AAPL = getOptionQuotes("AAPL")
nrow(AAPL)
[1] 1442
This is what the resulting data look like, with all available expiration dates consolidated into a single table:
head(AAPL)
symbol type expiry strike premium bid ask open.interest retrieved
1 AAPL Call 2015-08-28 70 36.00 35.50 37.00 0 2015-08-22 10:03:19
2 AAPL Call 2015-08-28 75 NA 29.95 31.95 0 2015-08-22 10:03:19
3 AAPL Call 2015-08-28 80 27.20 25.50 27.05 10 2015-08-22 10:03:19
4 AAPL Call 2015-08-28 85 23.27 20.70 21.75 482 2015-08-22 10:03:19
5 AAPL Call 2015-08-28 90 16.60 16.00 16.85 605 2015-08-22 10:03:19
6 AAPL Call 2015-08-28 91 15.85 15.15 16.30 0 2015-08-22 10:03:19
tail(AAPL)
symbol type expiry strike premium bid ask open.interest retrieved
1043 AAPL Put 2017-01-20 170 59.40 63.30 66.45 1275 2015-08-22 10:03:30
1044 AAPL Put 2017-01-20 175 71.00 68.30 71.25 2213 2015-08-22 10:03:30
1045 AAPL Put 2017-01-20 180 68.80 72.95 76.45 808 2015-08-22 10:03:30
1046 AAPL Put 2017-01-20 185 73.55 77.75 81.15 1478 2015-08-22 10:03:30
1047 AAPL Put 2017-01-20 190 78.30 82.50 85.35 2306 2015-08-22 10:03:30
1048 AAPL Put 2017-01-20 195 88.50 87.35 90.25 7808 2015-08-22 10:03:30
To get an idea of what the data looks like we can generate a couple of plots. Below is the Open Interest as a function of Strike Price across all expiration dates. The underlying price is indicated by the vertical dashed line. As one might expect, the majority of interest is associated with the next expiration date on 17 January 2015.

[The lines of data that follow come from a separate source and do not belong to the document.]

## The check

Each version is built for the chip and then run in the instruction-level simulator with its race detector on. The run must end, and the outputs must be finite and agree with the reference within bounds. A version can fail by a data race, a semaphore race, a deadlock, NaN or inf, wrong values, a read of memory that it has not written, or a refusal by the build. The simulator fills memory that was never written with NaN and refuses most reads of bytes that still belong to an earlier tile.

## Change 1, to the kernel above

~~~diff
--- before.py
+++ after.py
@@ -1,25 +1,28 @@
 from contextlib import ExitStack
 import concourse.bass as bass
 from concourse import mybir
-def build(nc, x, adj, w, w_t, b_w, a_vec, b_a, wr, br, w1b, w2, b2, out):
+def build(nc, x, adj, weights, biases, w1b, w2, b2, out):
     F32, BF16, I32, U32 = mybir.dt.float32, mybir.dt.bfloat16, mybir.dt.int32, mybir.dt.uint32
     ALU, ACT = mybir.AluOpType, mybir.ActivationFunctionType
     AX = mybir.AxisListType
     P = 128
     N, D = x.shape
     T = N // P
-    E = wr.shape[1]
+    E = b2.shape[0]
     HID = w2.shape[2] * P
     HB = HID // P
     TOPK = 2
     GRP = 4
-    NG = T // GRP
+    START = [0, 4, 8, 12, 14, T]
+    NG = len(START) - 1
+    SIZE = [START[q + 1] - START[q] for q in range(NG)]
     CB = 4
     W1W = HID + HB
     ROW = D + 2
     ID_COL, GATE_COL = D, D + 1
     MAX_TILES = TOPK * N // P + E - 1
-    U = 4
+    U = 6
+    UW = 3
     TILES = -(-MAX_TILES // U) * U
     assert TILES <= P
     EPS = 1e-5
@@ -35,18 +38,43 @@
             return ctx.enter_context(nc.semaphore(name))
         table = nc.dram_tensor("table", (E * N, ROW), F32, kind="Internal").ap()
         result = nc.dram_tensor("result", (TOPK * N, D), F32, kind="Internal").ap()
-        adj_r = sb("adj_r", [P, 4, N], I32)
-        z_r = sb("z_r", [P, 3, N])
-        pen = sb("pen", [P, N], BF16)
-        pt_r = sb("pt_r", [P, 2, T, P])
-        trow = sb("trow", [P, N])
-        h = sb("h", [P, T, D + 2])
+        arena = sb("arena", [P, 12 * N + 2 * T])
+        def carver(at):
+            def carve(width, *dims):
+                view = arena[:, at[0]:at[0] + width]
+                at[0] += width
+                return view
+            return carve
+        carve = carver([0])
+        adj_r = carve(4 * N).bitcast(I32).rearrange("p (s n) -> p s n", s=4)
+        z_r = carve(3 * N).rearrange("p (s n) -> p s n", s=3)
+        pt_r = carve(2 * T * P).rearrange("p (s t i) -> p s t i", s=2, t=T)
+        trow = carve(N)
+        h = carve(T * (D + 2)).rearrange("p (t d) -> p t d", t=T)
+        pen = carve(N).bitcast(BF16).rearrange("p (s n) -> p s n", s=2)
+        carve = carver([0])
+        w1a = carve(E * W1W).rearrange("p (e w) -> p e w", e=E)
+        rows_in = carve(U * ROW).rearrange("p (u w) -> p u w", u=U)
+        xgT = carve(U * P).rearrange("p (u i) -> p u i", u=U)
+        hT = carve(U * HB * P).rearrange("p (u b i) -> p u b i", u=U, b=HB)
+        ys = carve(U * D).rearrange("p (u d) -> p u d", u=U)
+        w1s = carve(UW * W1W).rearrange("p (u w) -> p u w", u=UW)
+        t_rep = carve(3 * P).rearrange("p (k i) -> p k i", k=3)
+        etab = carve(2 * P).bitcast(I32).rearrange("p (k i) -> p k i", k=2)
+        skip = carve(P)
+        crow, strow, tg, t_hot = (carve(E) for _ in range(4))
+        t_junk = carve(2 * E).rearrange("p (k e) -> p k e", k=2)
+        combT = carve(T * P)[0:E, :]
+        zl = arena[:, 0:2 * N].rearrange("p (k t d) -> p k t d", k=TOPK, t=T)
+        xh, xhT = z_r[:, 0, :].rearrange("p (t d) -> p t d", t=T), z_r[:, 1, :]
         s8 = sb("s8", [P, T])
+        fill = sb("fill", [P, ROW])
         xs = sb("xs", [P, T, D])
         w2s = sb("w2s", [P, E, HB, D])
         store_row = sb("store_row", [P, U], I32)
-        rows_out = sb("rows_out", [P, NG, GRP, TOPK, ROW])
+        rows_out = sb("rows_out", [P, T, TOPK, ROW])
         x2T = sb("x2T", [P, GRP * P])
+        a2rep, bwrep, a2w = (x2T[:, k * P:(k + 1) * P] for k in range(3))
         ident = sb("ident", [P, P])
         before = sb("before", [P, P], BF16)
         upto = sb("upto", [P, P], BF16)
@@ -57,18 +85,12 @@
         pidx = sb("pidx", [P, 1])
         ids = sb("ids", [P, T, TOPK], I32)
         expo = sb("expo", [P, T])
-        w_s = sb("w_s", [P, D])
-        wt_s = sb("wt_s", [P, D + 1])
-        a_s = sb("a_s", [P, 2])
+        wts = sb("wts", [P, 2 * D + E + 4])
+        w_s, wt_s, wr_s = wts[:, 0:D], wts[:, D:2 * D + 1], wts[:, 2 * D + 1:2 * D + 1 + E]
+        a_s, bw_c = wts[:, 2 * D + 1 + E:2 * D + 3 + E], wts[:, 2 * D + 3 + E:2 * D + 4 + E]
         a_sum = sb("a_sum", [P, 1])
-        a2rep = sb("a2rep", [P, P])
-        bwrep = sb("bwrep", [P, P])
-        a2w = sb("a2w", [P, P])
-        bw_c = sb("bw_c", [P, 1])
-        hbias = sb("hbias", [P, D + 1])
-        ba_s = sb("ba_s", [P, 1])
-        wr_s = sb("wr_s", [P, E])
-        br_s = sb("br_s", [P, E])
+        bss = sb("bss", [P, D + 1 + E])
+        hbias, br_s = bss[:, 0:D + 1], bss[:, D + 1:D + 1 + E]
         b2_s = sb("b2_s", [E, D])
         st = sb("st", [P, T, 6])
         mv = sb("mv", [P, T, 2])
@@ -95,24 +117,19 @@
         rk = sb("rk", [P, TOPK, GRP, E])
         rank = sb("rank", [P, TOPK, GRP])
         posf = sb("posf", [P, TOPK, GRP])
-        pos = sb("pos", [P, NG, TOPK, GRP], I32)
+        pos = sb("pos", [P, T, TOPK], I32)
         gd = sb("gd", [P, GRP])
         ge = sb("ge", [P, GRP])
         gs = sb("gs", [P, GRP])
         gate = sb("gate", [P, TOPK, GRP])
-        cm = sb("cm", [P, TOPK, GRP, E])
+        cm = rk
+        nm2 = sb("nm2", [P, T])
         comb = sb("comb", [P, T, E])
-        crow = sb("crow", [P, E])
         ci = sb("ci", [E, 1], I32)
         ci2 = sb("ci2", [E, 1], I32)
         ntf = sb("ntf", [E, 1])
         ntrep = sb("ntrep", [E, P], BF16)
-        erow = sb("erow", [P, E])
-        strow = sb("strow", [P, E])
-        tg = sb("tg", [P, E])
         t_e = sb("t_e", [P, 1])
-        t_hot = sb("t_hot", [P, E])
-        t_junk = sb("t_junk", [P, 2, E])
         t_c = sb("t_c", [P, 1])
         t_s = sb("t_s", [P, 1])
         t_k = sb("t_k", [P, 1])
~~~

It’s pretty clear that this is not the optimal way to look at these data and I would be extremely interested to hear from anybody with a suggestion for a better visualisation. Trying to look at all of the expiration dates together is probably the largest problem, so let’s focus our attention on those options which expire on 17 January 2015. Again the underlying price is indicated by a vertical dashed line.
This is the first time that I have seriously had a look at options data, but I will now readily confess to being intrigued. Having the data readily available, there is no reason not to explore further. Details to follow.